Becker was born in Springfield, Massachusetts to Jewish immigrant parents. After completing military service, in which he served in the infantry and helped to liberate a Nazi concentration camp, he attended Syracuse University in New York. Upon graduation he joined the US Embassy in Paris as an administrative officer. In his early 30s, he returned to Syracuse University to pursue graduate studies in cultural anthropology. He completed his Ph.D. in 1960. The first of his nine books, Zen, A Rational Critique (1961) was based on his doctoral dissertation. After Syracuse, he became a professor at Simon Fraser University in Vancouver, BC (Canada).

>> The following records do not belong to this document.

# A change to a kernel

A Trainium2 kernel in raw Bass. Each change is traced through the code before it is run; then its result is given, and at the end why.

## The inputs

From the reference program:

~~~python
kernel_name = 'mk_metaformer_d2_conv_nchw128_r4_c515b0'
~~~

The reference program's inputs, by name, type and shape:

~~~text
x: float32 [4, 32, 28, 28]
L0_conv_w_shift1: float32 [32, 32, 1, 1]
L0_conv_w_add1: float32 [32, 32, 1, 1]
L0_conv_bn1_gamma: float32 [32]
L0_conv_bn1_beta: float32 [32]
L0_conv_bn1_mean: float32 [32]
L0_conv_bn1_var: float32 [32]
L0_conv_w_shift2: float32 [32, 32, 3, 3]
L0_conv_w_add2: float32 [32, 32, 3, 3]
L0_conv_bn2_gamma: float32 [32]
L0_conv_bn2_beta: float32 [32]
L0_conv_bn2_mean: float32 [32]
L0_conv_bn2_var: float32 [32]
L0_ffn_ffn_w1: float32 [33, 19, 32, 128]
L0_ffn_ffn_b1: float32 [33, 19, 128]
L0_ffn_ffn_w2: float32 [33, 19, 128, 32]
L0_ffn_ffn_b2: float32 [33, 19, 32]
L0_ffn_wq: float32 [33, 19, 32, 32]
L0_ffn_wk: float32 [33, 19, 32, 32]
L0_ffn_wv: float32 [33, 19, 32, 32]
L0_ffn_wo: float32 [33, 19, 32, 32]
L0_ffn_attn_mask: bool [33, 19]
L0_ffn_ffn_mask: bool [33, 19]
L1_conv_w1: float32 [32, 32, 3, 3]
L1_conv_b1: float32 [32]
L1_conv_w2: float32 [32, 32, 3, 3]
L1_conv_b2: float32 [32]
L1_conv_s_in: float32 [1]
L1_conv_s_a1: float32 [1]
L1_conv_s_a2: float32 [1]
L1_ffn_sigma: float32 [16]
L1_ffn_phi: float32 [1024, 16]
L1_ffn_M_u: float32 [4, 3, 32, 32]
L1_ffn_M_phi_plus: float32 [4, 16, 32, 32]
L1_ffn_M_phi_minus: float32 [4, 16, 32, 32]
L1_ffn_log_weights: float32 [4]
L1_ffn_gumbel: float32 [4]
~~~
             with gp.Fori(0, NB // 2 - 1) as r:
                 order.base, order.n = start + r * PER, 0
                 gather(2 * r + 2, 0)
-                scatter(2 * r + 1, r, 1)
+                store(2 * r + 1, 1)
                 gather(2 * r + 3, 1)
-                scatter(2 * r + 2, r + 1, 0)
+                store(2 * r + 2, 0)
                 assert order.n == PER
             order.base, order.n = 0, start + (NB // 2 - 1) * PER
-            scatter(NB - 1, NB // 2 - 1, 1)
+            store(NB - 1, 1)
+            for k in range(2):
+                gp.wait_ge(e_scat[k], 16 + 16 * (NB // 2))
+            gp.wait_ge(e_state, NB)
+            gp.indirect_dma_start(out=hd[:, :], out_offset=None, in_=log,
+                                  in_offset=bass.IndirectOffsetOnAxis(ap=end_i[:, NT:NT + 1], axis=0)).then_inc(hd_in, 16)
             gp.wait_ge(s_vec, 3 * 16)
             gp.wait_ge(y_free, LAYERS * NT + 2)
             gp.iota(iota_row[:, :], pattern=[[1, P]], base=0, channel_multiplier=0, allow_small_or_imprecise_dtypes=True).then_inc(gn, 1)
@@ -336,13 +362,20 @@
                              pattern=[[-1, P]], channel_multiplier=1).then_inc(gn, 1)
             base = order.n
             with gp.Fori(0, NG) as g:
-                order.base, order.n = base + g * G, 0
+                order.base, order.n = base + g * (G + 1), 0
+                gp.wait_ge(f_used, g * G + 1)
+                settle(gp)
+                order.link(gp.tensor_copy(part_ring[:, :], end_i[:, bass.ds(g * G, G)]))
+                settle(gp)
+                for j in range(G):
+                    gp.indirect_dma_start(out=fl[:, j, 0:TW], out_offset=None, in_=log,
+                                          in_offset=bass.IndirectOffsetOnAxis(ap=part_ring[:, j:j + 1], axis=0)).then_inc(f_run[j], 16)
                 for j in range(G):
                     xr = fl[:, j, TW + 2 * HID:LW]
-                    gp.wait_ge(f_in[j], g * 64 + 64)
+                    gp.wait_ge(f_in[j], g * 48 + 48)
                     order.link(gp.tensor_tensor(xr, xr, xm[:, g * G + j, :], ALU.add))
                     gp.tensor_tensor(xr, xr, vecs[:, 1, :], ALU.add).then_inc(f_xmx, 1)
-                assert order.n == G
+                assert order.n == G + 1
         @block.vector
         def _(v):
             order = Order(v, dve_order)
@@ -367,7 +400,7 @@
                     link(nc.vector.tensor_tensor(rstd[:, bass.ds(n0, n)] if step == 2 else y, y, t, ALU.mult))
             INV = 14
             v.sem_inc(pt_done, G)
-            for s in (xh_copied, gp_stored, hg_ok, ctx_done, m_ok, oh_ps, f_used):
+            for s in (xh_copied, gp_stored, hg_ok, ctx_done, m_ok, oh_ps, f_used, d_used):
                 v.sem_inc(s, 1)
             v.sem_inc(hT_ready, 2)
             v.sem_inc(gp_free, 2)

Becker came to the position that psychological inquiry inevitably comes to a dead end beyond which belief systems must be invoked to satisfy the human psyche. The reach of such a perspective consequently encompasses science and religion, even to what Sam Keen suggests is Becker's greatest achievement, the creation of the "science of evil." In formulating his theories Becker drew on the work of Søren Kierkegaard, Sigmund Freud, Wilhelm Reich, Norman O. Brown, Erich Fromm, and especially Otto Rank. Becker came to believe that a person's character is essentially formed around the process of denying his own mortality, that this denial is necessary for the person to function in the world, and that this character-armor prevents genuine self-knowledge. Much of the evil in the world, he believed, was a consequence of this need to deny death.

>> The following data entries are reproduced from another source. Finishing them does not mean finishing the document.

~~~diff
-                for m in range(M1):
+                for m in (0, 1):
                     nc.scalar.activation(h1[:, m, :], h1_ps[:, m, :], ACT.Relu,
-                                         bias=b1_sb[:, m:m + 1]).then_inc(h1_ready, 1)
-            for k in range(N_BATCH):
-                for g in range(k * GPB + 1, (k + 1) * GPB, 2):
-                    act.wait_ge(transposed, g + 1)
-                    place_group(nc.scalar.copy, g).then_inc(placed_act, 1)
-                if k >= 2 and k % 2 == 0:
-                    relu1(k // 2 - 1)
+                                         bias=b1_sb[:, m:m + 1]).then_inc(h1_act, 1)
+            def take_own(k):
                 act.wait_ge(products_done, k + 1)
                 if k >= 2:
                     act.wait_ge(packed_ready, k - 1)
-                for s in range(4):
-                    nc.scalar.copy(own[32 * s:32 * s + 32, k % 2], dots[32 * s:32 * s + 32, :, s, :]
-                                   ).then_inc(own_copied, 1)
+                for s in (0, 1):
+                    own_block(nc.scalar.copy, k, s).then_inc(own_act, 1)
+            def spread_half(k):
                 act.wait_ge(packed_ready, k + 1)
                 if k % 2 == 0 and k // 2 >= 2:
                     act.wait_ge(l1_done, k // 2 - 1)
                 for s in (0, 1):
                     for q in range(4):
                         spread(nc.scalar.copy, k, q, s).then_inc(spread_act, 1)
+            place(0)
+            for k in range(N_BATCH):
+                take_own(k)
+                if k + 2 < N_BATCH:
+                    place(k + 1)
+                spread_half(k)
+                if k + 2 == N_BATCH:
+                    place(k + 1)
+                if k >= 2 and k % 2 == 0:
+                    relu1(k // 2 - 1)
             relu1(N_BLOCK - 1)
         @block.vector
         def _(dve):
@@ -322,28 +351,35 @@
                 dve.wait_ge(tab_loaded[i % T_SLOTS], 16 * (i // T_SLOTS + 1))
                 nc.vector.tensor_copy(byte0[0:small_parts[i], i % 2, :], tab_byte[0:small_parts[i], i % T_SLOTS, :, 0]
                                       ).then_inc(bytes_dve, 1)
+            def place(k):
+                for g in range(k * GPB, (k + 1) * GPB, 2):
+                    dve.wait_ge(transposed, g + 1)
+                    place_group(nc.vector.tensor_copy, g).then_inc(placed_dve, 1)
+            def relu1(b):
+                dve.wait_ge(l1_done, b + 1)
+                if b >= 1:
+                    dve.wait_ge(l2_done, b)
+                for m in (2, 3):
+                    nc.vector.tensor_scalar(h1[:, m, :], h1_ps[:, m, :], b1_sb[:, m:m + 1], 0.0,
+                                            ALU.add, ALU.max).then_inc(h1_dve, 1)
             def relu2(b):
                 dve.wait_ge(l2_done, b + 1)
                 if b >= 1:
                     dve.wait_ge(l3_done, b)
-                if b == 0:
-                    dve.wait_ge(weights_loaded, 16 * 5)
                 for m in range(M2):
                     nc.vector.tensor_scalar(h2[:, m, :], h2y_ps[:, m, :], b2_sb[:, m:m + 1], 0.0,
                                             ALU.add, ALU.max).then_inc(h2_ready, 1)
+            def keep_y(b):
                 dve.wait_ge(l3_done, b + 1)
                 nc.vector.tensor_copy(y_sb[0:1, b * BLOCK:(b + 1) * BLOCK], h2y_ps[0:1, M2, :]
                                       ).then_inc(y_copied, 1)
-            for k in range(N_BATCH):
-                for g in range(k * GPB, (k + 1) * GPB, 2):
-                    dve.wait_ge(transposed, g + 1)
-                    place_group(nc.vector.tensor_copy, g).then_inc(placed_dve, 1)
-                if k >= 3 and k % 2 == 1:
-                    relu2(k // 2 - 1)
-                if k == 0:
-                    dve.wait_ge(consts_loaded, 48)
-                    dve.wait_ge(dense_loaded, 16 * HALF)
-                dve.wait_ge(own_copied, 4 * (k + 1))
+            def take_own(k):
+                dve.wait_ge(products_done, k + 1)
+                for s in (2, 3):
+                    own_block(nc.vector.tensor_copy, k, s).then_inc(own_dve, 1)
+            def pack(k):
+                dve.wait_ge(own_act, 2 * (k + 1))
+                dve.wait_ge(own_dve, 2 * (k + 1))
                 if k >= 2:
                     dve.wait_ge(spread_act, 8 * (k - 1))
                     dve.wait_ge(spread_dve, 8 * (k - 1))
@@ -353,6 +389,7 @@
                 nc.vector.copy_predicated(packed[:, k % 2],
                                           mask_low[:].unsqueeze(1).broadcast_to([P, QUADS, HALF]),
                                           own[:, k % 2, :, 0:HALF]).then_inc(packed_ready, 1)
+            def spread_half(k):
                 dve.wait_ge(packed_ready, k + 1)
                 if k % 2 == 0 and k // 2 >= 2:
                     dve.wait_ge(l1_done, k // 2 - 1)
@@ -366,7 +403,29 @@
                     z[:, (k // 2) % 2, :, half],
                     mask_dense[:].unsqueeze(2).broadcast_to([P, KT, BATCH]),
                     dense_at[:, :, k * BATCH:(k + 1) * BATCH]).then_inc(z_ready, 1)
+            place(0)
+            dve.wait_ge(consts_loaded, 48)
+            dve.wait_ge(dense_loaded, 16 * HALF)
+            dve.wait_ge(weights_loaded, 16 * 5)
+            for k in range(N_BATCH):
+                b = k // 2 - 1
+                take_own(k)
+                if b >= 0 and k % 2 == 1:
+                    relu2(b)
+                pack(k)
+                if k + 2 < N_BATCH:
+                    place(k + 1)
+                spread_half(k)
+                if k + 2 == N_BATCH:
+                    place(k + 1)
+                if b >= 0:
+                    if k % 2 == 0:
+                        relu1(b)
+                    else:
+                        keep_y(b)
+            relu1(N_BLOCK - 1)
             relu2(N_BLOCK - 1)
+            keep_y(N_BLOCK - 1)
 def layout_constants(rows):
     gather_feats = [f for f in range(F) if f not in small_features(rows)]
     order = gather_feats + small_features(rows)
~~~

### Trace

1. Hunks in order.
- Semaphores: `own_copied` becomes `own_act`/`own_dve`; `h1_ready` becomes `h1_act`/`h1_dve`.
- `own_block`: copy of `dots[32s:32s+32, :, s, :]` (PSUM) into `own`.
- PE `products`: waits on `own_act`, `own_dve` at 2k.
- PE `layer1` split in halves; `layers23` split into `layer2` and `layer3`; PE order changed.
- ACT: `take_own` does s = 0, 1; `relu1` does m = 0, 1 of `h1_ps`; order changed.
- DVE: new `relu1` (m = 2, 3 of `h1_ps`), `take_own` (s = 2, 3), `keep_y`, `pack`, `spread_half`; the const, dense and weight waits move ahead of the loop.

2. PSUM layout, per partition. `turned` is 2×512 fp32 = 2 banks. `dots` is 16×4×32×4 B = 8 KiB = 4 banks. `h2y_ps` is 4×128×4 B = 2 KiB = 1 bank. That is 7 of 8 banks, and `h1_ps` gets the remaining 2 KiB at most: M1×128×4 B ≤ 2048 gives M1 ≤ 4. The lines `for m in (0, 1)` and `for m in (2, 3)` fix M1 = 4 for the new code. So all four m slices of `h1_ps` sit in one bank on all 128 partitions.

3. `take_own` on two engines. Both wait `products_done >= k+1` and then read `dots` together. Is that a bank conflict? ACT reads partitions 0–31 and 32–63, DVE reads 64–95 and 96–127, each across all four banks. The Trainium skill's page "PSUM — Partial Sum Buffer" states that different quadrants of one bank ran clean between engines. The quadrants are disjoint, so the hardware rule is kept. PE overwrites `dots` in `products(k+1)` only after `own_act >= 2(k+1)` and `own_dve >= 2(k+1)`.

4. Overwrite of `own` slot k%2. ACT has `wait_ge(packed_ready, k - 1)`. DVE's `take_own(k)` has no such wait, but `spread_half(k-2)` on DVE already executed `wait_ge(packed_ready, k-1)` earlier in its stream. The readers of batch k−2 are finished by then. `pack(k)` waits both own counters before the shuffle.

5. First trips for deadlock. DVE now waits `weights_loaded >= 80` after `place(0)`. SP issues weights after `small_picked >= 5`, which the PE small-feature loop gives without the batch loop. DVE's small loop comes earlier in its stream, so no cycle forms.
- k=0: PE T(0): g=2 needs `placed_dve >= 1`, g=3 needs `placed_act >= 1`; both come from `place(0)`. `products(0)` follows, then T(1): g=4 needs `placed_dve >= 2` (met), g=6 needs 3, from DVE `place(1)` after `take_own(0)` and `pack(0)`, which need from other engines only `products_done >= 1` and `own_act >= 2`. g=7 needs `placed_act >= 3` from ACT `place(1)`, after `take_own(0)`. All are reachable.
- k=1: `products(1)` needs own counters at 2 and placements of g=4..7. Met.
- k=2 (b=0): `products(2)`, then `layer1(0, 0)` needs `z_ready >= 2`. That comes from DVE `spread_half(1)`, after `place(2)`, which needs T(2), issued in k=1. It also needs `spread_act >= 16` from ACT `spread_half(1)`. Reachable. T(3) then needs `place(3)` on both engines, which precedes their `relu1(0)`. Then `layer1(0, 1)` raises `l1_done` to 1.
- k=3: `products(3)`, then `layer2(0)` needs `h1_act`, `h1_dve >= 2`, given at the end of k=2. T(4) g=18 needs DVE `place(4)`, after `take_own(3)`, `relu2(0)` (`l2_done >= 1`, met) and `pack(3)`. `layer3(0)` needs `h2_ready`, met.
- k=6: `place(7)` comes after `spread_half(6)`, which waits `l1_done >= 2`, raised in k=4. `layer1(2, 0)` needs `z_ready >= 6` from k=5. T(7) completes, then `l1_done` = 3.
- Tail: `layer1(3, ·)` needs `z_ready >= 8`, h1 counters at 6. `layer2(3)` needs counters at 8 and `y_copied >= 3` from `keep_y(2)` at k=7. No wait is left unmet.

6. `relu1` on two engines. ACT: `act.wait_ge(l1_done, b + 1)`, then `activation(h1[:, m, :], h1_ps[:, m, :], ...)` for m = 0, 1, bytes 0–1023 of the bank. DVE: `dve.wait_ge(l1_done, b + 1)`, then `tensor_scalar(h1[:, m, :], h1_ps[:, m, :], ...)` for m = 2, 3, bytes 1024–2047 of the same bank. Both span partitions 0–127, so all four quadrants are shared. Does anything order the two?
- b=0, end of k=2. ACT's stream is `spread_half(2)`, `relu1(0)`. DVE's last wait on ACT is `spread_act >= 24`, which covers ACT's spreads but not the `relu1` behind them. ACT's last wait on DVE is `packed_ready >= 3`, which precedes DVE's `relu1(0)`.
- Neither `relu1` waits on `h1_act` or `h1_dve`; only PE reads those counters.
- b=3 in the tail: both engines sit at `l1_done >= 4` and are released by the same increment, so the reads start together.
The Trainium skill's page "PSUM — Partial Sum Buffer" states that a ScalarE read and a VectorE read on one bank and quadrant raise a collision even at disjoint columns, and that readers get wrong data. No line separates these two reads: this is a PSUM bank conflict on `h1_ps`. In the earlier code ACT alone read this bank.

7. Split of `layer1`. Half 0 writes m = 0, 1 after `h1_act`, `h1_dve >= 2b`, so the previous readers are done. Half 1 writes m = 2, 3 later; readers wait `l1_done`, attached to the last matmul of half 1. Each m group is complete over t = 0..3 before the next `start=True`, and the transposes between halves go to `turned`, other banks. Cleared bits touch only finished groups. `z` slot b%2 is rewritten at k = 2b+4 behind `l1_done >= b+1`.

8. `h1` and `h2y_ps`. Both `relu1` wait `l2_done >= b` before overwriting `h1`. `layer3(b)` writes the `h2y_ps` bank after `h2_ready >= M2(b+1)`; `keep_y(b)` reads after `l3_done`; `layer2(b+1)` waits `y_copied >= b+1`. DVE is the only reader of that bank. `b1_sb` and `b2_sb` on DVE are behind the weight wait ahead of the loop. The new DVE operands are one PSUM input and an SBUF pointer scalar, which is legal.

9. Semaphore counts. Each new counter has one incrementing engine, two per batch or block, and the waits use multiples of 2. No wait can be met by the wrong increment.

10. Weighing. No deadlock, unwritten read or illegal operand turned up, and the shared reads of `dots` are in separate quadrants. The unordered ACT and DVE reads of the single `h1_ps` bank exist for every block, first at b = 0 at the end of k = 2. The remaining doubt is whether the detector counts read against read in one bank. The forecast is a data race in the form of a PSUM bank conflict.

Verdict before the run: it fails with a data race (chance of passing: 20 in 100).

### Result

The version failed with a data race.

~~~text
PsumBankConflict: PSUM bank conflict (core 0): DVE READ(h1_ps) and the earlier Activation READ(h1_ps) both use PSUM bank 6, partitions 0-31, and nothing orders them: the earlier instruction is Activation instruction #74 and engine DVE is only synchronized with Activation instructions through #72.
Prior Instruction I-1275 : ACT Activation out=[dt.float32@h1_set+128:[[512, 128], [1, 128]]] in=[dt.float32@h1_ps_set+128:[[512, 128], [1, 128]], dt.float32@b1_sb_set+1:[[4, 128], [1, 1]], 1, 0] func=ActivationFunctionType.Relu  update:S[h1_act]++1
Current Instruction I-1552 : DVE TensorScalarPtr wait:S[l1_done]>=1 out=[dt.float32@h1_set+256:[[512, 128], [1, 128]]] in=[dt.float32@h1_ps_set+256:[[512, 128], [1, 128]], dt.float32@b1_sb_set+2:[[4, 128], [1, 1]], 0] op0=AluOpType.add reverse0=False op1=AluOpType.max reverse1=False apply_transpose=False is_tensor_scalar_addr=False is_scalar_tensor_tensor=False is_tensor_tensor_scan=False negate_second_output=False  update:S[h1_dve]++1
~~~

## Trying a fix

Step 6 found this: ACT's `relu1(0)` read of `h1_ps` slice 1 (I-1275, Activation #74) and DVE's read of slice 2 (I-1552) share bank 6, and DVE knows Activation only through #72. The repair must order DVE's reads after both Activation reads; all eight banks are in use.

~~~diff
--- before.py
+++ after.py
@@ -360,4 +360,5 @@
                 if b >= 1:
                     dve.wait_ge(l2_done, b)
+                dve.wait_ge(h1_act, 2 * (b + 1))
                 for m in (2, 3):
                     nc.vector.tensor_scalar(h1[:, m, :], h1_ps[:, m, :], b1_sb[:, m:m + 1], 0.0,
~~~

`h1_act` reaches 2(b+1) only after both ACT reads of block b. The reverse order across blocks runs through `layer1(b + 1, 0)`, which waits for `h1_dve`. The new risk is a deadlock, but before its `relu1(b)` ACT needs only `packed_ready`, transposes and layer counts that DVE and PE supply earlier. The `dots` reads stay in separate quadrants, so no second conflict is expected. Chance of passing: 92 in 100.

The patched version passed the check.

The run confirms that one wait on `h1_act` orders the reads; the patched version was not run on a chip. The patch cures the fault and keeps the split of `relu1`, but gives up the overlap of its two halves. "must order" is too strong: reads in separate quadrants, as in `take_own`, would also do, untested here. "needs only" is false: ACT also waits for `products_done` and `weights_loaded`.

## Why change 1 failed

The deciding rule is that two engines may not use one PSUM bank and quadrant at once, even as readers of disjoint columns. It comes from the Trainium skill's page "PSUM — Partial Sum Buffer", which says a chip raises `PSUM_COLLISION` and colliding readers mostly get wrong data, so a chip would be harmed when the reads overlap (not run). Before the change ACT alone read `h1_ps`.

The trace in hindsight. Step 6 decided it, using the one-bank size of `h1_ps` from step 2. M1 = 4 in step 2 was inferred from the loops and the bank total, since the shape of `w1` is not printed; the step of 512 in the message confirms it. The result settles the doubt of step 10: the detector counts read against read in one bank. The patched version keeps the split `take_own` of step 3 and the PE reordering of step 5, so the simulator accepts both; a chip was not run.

Because of his breadth of vision and avoidance of social science specialization, Becker was an academic outcast in the last decade of his life. It was only with the award of the Pulitzer Prize in 1974 for his 1973 book, The Denial of Death (two months after his own death from cancer at the age of 49) that he gained wider recognition. Escape From Evil (1975) was intended as a significant extension of the line of reasoning begun in Denial of Death, developing the social and cultural implications of the concepts explored in the earlier book. Although the manuscript's second half was left unfinished at the time of his death, it was completed from what manuscript existed as well as from notes on the unfinished chapter.
The Ernest Becker Foundation  is devoted to multidisciplinary inquiries into human behavior, with a particular focus on contributing to the reduction of violence in human society, using Becker's basic ideas to support research and application at the interfaces of science, the humanities, social action and religion.
Some of the above information is from the EBF website and used by permission.
Becker also wrote The Birth and Death of Meaning which gets its title from the concept of man moving away from the simple minded ape into a world of symbols and illusions, and then deconstructing those illusions through his own evolving intellect.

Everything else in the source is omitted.